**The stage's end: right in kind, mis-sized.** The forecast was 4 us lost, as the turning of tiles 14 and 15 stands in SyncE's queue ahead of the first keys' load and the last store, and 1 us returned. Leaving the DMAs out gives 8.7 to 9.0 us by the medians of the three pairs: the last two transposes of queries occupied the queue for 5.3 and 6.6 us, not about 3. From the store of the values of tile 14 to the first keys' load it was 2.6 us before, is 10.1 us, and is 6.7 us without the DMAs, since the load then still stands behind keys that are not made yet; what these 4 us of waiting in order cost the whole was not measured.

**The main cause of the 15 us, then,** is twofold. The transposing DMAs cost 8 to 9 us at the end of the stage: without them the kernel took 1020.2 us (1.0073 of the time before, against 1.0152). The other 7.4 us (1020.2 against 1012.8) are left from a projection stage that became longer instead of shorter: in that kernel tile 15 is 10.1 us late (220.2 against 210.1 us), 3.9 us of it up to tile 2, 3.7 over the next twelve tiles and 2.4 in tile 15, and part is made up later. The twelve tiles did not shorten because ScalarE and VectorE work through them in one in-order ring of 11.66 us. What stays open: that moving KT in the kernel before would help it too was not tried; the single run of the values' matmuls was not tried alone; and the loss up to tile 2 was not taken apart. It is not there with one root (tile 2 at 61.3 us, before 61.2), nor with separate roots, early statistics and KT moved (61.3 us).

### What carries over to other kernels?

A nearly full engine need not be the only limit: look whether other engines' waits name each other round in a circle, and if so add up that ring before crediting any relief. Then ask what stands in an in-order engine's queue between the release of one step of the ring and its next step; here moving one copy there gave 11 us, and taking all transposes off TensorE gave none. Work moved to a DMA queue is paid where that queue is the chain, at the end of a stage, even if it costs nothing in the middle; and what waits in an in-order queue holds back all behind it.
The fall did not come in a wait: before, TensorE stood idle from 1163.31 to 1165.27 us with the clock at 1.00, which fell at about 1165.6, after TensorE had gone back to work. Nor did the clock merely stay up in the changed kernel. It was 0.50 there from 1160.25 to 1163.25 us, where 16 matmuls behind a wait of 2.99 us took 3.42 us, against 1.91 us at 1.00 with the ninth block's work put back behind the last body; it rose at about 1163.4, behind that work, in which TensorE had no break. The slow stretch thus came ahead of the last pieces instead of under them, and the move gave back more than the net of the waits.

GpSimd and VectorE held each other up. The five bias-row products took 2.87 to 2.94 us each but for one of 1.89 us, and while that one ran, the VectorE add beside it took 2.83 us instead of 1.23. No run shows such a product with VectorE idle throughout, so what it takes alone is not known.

=-=-=-=-=

What the task asks — When you repeat the data, keep each line exactly as given.

Solution —
**The stage's end: right in kind, mis-sized.** The forecast was 4 us lost, as the turning of tiles 14 and 15 stands in SyncE's queue ahead of the first keys' load and the last store, and 1 us returned. Leaving the DMAs out gives 8.7 to 9.0 us by the medians of the three pairs: the last two transposes of queries occupied the queue for 5.3 and 6.6 us, not about 3. From the store of the values of tile 14 to the first keys' load it was 2.6 us before, is 10.1 us, and is 6.7 us without the DMAs, since the load then still stands behind keys that are not made yet; what these 4 us of waiting in order cost the whole was not measured.

**The main cause of the 15 us, then,** is twofold. The transposing DMAs cost 8 to 9 us at the end of the stage: without them the kernel took 1020.2 us (1.0073 of the time before, against 1.0152). The other 7.4 us (1020.2 against 1012.8) are left from a projection stage that became longer instead of shorter: in that kernel tile 15 is 10.1 us late (220.2 against 210.1 us), 3.9 us of it up to tile 2, 3.7 over the next twelve tiles and 2.4 in tile 15, and part is made up later. The twelve tiles did not shorten because ScalarE and VectorE work through them in one in-order ring of 11.66 us. What stays open: that moving KT in the kernel before would help it too was not tried; the single run of the values' matmuls was not tried alone; and the loss up to tile 2 was not taken apart. It is not there with one root (tile 2 at 61.3 us, before 61.2), nor with separate roots, early statistics and KT moved (61.3 us).

### What carries over to other kernels?

A nearly full engine need not be the only limit: look whether other engines' waits name each other round in a circle, and if so add up that ring before crediting any relief. Then ask what stands in an in-order engine's queue between the release of one step of the ring and its next step; here moving one copy there gave 11 us, and taking all transposes off TensorE gave none. Work moved to a DMA queue is paid where that queue is the chain, at the end of a stage, even if it costs nothing in the middle; and what waits in an in-order queue holds back all behind it.
The fall did not come in a wait: before, TensorE stood idle from 1163.31 to 1165.27 us with the clock at 1.00, which fell at about 1165.6, after TensorE had gone back to work. Nor did the clock merely stay up in the changed kernel. It was 0.50 there from 1160.25 to 1163.25 us, where 16 matmuls behind a wait of 2.99 us took 3.42 us, against 1.91 us at 1.00 with the ninth block's work put back behind the last body; it rose at about 1163.4, behind that work, in which TensorE had no break. The slow stretch thus came ahead of the last pieces instead of under them, and the move gave back more than the net of the waits.

GpSimd and VectorE held each other up. The five bias-row products took 2.87 to 2.94 us each but for one of 1.89 us, and while that one ran, the VectorE add beside it took 2.83 us instead of 1.23. No run shows such a product with VectorE idle throughout, so what it takes alone is not known.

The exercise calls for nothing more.